SayHOLO provide easiest way to generate 3D holographic from 2D images.
As we know the world has become more "digitalize" over the past few years. With more realistic virtual reality technology has been invented in area such as entertainment, military, and medical science, holographic technology becomes one of the major trend that researchers want to explore. In addition, starting from late 2019, our world has experience serious pandemic. Remote meeting become the major way that people communicate with each other. In order to make our live fill with entertainment, this project use the technologies that already existed to transform 2D images into 3D model. The device is called SayHOLO, a portable device that is easy to use for people to generate 3D human model from ESP32-CAM. Let's look at the technical components that are involved in this project:
- Image Transferring to Google Drive
- In ESP32-CAM programming module, basically it calls a script deployed on Google APP Script which takes the images file from ESP32-CAM and transmitted to Google Drive. Since images content cannot be transfer via internet, I first of all convery the data into textual using Base64 encoding. In short, Base64 converts a binary representation into an ASCII string that is safe for plain text system. The downside is that resulting representation is around 1.3x larger in size than the original file such that my ESP32-CAM resolution cannot be higher than SVGA. That is something I will do to further improve the image file size limitation.
- U-2-Net
- The algorithm written in Python is a simple but powerful deep network architecture for salient object detection. This architecture is a two-level nested U-structure which is able to capture more contextual information from different scales and increase the depth of the whole architecture without significantly increasing the computational cost. With the newly designed RSU blocks, the nested U-structure enables the network to capture richer local and global information from both shallow and deep layers regardless of the resolutions.
- U-2-Net is used to filter out the background components from images taken by ESP32-CAM which the formation algorithm can provide higher quality 3D model.
* If you are interested in this algorithm, feel free to learn more in this paper >>> U-2-Net
- PIFuHD
- Recent advances in image-based 3D human shape estimation have been drive nby the significant improvement in representation power afforded by deep neural networks. Due to hardware limitation stem in current technologies, two conflicting requirements occur: accurate prediction require large context but precise predictions require high resolution. PIFuHD address this limitation by formulating a multi-level architecture that is end-to-end trainable. A coarse level observes the whole image at lower resolution and focuses on holistic reasoning. This provides context to an fine level which estimates highly detailed geometry by observing higher-resolution images.

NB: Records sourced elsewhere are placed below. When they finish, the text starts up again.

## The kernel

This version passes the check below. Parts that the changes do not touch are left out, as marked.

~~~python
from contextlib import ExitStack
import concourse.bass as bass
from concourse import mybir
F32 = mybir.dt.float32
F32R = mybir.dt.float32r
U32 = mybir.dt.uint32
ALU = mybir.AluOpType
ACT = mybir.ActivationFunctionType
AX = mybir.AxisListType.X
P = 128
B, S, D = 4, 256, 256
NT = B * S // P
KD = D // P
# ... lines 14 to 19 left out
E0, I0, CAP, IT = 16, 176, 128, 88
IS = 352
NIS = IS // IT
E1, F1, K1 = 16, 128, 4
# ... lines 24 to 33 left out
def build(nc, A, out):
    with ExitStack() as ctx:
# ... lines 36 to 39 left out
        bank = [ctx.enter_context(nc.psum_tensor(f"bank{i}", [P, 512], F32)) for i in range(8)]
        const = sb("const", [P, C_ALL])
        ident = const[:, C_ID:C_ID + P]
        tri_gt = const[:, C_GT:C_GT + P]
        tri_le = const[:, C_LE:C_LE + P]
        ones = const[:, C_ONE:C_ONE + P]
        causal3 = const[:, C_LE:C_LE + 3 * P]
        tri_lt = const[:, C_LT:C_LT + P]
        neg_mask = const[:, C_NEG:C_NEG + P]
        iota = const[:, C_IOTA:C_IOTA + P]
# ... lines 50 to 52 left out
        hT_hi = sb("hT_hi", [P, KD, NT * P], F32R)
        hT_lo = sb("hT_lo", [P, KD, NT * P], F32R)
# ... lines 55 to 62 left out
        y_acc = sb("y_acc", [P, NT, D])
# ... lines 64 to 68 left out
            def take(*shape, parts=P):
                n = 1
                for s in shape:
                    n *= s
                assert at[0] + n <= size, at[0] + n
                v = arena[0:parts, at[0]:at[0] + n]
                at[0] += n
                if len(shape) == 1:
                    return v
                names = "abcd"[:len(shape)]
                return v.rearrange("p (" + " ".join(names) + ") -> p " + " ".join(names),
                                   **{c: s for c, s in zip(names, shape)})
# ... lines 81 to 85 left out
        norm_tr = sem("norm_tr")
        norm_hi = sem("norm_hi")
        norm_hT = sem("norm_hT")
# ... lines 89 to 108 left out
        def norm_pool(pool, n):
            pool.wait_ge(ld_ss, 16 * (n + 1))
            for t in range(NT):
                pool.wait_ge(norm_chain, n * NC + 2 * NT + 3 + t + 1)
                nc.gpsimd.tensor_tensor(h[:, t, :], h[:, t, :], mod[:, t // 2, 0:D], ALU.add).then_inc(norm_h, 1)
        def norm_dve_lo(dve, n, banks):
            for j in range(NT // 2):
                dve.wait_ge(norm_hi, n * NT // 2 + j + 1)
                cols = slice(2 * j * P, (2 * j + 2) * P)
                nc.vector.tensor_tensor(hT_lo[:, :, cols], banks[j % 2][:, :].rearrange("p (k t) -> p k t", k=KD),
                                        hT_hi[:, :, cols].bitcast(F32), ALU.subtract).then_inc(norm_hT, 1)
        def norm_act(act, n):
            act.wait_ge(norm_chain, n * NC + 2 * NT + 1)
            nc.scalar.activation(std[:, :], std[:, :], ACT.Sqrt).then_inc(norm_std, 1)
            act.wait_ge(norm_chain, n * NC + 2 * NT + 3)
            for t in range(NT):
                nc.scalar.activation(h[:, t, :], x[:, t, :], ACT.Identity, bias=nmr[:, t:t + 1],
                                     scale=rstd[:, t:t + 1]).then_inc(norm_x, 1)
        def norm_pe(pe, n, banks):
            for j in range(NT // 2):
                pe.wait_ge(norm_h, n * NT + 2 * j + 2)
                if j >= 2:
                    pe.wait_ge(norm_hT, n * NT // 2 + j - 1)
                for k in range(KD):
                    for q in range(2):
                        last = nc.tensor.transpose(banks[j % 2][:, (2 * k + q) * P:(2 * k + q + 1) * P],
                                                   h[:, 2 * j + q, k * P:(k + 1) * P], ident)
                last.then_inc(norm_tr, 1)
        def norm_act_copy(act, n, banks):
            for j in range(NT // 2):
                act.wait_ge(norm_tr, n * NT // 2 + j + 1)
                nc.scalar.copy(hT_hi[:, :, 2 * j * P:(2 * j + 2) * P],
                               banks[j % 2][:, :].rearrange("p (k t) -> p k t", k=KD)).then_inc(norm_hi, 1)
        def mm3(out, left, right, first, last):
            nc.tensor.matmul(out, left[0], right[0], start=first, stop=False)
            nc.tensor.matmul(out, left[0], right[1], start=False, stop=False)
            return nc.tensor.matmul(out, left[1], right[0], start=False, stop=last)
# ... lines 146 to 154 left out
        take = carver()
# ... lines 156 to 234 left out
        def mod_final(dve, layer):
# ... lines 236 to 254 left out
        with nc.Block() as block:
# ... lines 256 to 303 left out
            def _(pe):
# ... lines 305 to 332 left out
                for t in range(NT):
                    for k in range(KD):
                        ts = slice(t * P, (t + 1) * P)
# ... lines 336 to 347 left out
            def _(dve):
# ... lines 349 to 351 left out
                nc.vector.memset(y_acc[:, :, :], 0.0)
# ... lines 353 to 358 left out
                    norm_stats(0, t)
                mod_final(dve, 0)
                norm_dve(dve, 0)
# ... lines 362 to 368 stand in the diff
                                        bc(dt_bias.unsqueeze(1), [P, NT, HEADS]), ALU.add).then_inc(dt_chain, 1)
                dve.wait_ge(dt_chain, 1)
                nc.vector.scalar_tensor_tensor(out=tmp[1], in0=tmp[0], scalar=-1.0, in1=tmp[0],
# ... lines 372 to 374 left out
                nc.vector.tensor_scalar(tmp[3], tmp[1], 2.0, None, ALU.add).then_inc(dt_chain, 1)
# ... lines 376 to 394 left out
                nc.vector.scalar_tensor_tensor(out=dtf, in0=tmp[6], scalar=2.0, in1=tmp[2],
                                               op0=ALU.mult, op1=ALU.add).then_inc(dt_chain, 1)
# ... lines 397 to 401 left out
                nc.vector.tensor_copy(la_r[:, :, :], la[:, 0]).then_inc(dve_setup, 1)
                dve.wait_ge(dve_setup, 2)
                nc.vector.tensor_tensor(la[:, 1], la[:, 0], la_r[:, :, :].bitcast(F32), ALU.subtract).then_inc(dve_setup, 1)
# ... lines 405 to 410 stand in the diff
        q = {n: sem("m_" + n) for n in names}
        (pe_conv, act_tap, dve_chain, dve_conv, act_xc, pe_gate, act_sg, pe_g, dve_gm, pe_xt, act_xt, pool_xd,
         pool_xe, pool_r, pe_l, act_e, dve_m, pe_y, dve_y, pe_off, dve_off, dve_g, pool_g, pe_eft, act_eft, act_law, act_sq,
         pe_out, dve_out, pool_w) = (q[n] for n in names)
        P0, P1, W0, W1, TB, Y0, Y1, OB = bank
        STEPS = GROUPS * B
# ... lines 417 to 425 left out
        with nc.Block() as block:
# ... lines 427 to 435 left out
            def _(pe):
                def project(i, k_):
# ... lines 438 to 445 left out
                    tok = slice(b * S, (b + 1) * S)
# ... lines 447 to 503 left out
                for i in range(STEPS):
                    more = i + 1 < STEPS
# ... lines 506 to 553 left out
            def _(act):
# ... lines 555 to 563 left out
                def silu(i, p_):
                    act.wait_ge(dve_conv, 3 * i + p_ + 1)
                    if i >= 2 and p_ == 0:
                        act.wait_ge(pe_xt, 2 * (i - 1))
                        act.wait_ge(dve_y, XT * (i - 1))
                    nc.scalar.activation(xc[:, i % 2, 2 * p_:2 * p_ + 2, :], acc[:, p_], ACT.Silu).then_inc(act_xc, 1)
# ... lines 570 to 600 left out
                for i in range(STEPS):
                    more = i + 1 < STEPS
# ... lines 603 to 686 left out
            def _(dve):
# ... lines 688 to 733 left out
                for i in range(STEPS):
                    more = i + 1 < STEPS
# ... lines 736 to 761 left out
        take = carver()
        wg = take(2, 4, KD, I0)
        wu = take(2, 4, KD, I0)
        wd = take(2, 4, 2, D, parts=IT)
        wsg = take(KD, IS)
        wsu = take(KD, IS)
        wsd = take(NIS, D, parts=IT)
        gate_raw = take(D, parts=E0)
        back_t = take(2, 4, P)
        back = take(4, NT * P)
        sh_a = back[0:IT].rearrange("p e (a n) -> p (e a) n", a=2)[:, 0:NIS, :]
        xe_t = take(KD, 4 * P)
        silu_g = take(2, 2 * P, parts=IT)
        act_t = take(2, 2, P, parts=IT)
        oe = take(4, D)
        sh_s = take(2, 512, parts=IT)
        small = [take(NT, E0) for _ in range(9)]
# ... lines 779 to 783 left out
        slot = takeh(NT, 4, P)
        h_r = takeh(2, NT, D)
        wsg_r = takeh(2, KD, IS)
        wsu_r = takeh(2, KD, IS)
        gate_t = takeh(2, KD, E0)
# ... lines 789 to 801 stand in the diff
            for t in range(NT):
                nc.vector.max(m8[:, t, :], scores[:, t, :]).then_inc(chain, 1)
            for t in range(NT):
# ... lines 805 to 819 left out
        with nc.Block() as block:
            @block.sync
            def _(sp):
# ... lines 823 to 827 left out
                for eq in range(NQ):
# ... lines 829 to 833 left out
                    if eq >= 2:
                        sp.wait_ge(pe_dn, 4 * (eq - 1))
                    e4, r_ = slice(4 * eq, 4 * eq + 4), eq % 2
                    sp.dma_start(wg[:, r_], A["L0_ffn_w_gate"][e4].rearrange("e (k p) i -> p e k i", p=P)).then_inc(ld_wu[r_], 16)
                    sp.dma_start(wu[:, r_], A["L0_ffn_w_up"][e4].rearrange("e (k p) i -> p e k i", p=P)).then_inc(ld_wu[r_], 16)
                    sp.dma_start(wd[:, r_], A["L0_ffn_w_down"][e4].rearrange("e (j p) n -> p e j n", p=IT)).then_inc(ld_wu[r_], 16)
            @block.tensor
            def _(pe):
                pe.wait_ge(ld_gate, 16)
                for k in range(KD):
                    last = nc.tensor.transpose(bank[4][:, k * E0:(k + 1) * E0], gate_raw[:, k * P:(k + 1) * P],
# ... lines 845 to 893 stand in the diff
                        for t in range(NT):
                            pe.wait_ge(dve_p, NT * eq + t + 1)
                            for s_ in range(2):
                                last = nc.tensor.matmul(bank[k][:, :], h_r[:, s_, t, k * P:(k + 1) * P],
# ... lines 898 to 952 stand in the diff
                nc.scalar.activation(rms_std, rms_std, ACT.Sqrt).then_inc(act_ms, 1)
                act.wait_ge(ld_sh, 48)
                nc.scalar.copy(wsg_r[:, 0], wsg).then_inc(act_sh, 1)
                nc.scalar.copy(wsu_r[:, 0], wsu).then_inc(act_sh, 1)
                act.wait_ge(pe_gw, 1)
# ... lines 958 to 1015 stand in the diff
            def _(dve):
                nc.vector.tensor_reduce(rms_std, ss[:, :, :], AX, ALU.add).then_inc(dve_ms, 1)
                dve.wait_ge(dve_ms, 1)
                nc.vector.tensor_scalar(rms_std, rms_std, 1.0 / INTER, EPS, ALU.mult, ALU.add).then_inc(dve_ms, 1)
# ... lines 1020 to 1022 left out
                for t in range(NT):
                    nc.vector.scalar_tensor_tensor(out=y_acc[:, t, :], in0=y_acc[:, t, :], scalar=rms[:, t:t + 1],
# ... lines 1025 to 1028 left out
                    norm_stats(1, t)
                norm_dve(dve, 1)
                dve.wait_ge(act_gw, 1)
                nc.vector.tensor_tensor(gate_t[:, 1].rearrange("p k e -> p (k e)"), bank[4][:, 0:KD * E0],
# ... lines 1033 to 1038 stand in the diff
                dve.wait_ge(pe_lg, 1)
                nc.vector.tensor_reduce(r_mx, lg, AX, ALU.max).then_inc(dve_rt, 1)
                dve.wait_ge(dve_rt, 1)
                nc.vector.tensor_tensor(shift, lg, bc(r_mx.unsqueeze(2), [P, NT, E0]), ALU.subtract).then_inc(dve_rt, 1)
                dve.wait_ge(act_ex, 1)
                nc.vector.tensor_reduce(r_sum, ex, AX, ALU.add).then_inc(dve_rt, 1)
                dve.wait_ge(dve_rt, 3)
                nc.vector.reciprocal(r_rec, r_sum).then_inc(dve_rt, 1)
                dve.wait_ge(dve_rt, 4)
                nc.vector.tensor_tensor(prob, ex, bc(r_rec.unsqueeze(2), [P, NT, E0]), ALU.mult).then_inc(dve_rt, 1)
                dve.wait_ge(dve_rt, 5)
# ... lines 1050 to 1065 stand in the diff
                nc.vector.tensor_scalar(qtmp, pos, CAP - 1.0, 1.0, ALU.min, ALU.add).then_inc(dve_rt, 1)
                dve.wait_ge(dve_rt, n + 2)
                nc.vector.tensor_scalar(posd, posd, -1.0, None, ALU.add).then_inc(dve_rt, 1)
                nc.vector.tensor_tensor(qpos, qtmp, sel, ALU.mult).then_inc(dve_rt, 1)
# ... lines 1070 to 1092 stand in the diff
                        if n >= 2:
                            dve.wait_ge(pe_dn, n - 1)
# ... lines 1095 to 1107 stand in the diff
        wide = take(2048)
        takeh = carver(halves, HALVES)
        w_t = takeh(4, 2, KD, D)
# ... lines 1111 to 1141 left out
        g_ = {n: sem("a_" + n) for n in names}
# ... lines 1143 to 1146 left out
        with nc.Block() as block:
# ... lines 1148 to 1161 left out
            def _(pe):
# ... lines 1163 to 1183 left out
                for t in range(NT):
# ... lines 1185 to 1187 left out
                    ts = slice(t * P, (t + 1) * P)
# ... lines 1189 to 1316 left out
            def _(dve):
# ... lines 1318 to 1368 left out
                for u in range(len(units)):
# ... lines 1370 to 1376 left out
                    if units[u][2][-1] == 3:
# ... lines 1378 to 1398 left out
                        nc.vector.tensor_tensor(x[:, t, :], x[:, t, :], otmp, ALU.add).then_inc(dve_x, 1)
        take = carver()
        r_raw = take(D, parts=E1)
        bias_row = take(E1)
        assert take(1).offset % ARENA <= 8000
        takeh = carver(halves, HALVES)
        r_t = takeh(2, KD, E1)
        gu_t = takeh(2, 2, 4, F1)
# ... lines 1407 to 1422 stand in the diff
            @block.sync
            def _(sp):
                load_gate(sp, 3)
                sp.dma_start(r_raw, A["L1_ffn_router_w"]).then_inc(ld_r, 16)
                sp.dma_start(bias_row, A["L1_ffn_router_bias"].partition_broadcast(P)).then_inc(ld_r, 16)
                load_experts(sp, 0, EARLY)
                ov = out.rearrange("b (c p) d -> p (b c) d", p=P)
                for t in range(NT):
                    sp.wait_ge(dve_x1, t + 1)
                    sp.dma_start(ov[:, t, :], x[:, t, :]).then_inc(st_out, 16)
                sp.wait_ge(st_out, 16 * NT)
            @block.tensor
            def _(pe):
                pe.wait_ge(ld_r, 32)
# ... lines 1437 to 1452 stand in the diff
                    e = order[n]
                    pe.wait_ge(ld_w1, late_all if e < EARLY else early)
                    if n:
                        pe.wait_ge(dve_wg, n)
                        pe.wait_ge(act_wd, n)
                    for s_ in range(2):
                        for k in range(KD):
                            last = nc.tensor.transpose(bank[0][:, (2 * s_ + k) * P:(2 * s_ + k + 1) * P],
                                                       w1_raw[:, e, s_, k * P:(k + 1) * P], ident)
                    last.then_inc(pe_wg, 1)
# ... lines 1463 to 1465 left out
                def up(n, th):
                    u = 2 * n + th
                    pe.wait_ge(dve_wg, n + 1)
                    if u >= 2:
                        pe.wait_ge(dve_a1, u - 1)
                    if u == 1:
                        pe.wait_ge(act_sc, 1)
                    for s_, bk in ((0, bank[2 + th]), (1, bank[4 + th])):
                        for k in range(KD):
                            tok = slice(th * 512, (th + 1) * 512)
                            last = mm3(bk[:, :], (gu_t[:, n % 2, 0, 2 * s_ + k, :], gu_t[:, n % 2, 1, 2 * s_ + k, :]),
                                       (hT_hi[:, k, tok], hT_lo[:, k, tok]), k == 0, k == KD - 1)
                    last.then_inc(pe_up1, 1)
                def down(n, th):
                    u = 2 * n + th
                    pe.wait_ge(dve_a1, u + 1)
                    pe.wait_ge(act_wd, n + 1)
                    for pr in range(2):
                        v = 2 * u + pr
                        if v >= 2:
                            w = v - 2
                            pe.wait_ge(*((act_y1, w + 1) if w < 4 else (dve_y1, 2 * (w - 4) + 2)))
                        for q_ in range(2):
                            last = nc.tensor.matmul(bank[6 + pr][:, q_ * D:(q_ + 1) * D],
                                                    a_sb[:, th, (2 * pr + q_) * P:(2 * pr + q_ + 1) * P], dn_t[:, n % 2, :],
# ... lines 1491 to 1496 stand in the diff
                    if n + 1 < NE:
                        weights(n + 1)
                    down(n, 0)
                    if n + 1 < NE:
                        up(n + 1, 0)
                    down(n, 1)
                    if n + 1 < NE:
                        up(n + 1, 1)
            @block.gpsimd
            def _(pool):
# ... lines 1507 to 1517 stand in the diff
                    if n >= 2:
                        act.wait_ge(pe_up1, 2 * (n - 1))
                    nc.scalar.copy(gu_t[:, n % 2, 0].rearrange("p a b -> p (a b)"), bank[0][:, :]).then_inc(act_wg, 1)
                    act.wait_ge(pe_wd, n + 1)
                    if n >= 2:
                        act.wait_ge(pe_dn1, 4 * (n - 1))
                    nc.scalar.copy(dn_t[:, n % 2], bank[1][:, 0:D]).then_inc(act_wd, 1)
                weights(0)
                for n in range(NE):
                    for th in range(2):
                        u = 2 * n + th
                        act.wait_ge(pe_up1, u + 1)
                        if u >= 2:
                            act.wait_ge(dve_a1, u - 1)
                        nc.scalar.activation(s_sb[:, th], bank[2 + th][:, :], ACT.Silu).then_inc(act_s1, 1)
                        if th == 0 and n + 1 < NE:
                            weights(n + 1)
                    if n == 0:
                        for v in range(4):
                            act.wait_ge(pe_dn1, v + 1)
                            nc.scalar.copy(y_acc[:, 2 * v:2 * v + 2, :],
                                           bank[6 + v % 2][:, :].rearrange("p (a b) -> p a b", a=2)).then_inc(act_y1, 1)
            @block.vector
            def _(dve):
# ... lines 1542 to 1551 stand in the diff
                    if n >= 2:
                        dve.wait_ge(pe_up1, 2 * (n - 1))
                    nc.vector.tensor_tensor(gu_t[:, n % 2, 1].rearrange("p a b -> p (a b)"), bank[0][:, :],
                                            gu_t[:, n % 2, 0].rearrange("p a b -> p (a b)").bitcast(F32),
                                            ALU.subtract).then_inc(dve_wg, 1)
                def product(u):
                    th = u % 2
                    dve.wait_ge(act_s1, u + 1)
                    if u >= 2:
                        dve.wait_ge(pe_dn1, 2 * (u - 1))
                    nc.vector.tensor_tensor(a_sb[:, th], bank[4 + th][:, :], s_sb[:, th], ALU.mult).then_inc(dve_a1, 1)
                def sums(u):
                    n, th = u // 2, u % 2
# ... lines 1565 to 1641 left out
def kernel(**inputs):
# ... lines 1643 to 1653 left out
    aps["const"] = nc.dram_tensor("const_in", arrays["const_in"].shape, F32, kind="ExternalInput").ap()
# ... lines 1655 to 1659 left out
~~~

- This algorithm is the major thing that allows my pictures transforming into three dimensional. With the first layer of U-2-Net, a clearer images will be feed into PIFuHD such that the expected result contains higher quality.
* If you are interested in this algorithm, feel free to learn more in this paper >>> PIFuHD
- Three.js
- This library is a cross-browser javaScript and application programming interface (API) used to create and display 3D computer graphics in a web browser using WebGL. It allows the creation of graphical processing unit (GPU) accelerated 3D animations using the JavaScript language as part of a website without relying on proprietary browser plugins.
- I have designed a customize ReactJS website using Three.js such that the result object files generated by PIFuHD can display on the website.
* If you are interested in this library, feel free to learn more in this website >>> Three.js
After finished the SayHOLO prototype, there are couple of aspects that can be improve. First of all, since there are another algorithm called MonoPort that can generate real time 3D model video, it can be implemented on SayHOLO device to achieve real time holographic display. Due to the hardware limitation of my computer which it does not support NVIDIA GPU, I am not able to run them locally. Second of all, there should be a button on ESP32-CAM website where users can click it and 3D model will be generated. However, my algorithm is running on Google Colab which it does not have any API to be used; other online machines such as AWS ec2 do support GPU but it cost some money. For prototype purpose, I will stick with minimum amount of budget.
If these two new features can be done, SayHOLO device can become valuable since it forms another way for people to communicate with each other.